Treasury issued proposed regulations on QPLOs in new § 1.402(c)-3. Taxpayers can rely on these rules before they are finalized. These proposed regulations outline the fine points of the above rules and give multiple examples. No real surprises here, but the details may be helpful. For example, the regulations clarify that a loan offset is considered to be “on account of” the employee’s termination of employment if it occurs within a year of the employee’s termination and relates to a failure to make payments as required under the loan terms during that time. Furthermore, it provides that the loan may not be in default at the time of severance to be a QPLO. The default must occur after termination. Finally, the regulations remind us that, even if the loan offset is not a QPLO, it may still be rolled over during the normal 60-day period if the participant has the financial resources to do so.
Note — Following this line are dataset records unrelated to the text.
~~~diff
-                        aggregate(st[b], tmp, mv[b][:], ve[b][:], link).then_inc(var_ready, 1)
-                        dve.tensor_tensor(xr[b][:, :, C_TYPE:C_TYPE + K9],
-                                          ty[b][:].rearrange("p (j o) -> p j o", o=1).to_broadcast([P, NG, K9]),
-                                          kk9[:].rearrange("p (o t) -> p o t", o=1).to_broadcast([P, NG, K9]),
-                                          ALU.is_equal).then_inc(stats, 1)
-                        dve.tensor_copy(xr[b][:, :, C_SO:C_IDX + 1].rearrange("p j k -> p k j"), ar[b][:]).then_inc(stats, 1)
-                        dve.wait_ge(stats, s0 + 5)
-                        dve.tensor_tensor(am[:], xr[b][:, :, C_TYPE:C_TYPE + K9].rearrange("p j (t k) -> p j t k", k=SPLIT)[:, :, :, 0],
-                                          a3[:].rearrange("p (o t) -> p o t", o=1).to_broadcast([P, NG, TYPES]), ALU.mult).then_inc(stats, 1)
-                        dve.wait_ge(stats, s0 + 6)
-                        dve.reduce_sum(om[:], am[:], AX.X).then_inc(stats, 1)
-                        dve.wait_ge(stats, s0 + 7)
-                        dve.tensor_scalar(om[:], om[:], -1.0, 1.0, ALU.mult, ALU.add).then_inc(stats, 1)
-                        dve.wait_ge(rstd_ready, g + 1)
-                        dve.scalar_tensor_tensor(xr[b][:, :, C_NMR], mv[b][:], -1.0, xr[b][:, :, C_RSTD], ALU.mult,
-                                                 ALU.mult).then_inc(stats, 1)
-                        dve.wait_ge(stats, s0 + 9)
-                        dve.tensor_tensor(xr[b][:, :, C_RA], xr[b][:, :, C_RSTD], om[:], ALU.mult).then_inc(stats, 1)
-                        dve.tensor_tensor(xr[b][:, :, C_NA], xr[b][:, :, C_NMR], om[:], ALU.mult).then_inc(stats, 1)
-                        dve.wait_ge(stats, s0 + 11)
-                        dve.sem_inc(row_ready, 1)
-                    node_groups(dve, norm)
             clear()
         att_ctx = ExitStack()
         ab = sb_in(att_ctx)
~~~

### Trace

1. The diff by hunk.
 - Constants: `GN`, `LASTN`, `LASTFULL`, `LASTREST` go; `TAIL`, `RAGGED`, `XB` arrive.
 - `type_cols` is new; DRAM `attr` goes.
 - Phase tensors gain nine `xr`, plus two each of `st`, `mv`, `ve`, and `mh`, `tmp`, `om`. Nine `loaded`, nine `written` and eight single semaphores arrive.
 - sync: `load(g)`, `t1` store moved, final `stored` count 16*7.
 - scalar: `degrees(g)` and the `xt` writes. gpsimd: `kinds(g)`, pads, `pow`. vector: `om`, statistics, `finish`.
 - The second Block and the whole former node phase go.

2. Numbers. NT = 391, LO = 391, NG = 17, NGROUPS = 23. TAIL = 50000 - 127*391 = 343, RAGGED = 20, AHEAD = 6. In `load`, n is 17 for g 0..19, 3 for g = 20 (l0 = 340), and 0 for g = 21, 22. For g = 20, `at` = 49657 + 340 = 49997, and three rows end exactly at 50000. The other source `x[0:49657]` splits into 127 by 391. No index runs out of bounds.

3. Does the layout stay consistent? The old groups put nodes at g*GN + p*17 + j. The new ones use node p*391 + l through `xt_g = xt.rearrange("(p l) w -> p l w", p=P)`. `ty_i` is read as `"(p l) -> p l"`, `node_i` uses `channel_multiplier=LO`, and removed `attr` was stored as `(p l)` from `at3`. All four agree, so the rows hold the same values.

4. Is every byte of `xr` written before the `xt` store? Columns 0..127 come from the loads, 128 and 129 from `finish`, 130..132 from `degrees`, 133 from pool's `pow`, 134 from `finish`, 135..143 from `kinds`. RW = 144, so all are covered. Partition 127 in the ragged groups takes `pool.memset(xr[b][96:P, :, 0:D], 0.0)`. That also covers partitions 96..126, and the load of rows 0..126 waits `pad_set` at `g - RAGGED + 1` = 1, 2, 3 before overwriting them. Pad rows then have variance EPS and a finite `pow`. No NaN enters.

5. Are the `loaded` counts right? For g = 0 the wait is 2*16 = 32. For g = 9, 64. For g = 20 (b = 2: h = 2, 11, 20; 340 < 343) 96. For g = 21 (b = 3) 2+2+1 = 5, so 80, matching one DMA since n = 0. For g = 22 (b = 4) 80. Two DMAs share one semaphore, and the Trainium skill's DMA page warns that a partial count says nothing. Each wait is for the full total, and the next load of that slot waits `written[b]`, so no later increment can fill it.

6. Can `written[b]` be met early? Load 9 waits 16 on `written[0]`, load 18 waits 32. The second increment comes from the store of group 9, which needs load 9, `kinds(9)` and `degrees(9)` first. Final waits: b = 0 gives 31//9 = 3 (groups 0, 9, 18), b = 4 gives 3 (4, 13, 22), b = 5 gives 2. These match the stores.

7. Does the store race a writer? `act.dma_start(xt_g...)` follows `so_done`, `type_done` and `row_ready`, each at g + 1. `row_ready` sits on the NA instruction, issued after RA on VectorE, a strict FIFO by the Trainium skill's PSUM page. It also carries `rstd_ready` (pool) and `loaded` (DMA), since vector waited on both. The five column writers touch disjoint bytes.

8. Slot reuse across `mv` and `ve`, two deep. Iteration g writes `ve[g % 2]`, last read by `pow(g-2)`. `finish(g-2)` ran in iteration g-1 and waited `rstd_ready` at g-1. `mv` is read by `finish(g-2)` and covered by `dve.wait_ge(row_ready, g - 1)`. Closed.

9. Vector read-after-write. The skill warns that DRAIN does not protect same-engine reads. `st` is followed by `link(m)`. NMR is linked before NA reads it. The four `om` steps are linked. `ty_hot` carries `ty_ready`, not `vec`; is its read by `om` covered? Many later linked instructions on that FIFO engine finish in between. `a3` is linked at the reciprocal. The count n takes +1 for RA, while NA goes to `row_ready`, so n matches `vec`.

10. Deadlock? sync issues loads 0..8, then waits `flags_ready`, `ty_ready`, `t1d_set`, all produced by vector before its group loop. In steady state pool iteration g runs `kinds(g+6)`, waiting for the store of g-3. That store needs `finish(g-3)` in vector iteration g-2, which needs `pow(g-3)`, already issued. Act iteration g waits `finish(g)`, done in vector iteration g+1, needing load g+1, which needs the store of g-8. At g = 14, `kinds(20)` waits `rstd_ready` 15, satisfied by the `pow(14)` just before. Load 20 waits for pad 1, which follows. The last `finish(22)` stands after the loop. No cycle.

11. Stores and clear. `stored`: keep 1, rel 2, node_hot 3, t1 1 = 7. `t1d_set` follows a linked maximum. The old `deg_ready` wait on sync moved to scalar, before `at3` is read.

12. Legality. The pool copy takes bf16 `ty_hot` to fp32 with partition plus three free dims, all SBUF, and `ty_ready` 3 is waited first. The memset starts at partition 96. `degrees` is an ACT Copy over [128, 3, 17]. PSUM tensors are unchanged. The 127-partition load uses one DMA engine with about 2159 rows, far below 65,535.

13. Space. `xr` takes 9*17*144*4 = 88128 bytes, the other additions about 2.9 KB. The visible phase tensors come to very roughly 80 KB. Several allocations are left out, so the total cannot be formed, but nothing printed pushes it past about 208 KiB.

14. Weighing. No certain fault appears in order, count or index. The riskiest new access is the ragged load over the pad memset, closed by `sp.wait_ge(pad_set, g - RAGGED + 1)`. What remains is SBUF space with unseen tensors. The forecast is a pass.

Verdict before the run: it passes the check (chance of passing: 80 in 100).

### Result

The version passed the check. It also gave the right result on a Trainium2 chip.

Can a participant file his or her taxes timely and still roll over the QPLO by the extended return due date, even if s/he did not apply for an extension? Yes! Under the handy-dandy extension rules of Treasury Reg. § 301.9100-2(b), participants get an automatic six-month extension to fund the repayment of the QPLO after the unextended tax return due date, provided that (i) the individual’s return was filed timely for the year the election should have been made; and (ii) the individual makes the necessary deposit within that six-month extension period. In other words, the employee will have 9½ months after the end of the plan year in which s/he receives a loan offset to get the amount redeposited to an IRA, even if the employee chooses not to file for a tax extension.
Here’s the danger of filing taxes timely in anticipation of repayment within the six-month extension period. Let’s say Joe Taxpayer was laid off from his job in June 2020, and ends up with a loan offset. When it comes time to pay his taxes in April 2021, Joe is feeling really confident that he can repay the loan offset amount by October 15, 2021. But, when that time comes, either Joe can’t come up with the money or simply forgets about it. Now, Joe has an understated tax return, which could lead to a love letter from the IRS (with the application of interest and perhaps underpayment penalties) or, even worse, an up-close and personal visit from an IRS auditor. It is probably better to just file the extension and know the score before the tax return is filed.
This guidance, published August 20, 2020, also provides coding information for Form 1099-R. For a plan loan offset amount, an administrator would normally use a Code L for deemed distribution in box 7. If the transaction will be a QPLO, the coding changes to a Code M in box 7. The instructions to the 2020 Form 1099R clarify that the Code M attests to the fact that the loan was due to the termination of the plan or the participant’s loan default as a result of his or her termination of employment. In other words, whether the participant actually completes the rollover is not relevant to this coding.
It’s All Downhill from Here
As September 30 approaches and the federal agencies come to the end of the federal fiscal year, we can expect more guidance to be released in the coming weeks. With December 31 only a scant few months away and new things coming in 2021, you can clean off those reading glasses. If the past prolific nine months are any indication, there is much more to come!